Re: Paranoia about DegradedArray
On Wednesday 29 October 2008, Hendrik Boom wrote:
> I got the message (via email)
>
> This is an automatically generated mail message from mdadm
> running on april
>
> A DegradedArray event had been detected on md device /dev/md0.
>
> Faithfully yours, etc.
>
> P.S. The /proc/mdstat file currently contains the following:
>
> Personalities : [raid1]
> md0 : active raid1 hda3[0]
> 242219968 blocks [2/1] [U_]
>
> unused devices: <none>
>
You don't mention that you've checked the array with
mdadm --detail /dev/md0. Try that and it will give you some good
information.
I've never used /proc/mdstat because the --detail option gives me more
data in one shot. From what I remember, this is a raid1, right? It
looks like it has 2 devices and one is still working, but I might be
wrong. Again --detail will spell out a lot of this explicitly.
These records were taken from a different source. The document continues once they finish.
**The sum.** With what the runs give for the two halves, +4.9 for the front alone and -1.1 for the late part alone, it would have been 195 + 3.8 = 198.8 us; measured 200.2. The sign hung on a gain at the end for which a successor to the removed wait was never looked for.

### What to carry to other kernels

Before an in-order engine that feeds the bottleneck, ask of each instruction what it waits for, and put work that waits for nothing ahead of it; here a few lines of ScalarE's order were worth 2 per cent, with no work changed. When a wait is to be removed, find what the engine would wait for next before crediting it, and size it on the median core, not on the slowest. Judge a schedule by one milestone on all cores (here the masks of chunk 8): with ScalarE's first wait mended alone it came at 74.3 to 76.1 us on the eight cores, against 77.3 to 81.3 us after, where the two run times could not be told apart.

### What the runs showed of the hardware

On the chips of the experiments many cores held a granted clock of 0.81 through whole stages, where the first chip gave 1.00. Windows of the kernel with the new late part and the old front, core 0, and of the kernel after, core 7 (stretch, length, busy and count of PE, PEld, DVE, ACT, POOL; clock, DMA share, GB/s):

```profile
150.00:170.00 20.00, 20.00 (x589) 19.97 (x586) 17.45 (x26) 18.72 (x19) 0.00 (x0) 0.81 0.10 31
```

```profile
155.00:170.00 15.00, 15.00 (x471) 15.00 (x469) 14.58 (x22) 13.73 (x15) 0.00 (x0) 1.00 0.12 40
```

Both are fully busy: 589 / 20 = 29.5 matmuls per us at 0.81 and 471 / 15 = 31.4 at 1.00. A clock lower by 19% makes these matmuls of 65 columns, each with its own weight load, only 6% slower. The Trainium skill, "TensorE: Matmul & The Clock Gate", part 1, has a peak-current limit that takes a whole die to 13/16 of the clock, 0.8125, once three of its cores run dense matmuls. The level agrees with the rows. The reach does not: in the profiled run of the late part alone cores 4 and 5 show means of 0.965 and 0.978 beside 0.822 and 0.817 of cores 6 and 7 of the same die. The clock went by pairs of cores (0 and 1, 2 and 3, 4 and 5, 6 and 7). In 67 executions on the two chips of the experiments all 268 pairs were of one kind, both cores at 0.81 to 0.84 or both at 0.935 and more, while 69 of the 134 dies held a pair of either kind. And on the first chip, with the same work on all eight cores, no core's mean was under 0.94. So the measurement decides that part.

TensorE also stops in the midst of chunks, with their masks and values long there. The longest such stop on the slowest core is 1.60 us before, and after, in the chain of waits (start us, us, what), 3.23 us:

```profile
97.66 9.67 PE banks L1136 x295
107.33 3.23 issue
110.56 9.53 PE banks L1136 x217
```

> Now I gather from what I've googled that somehow I've got to get the
> RAID to reestablish the failed drive by copying from the nonfailed
> drive. I do believe the hardware is basically OK, and that what I've
> got is probably a problem due to a power failure (We've had a lot of
> these recently) or something transient.
>
> (a) How do I do this?
If a drive has actually failed, then mdadm --remove /dev/md0 /dev/hdxx.
If the drive has not failed, then you need to fail it first with --fail
as an option/switch for mdadm.
> (b) is hda3 the failed drive, or is it the one that's still working?
That's one of the things mdadm --detail /dev/md0 will tell you. It will
list the active drives and the failed drives.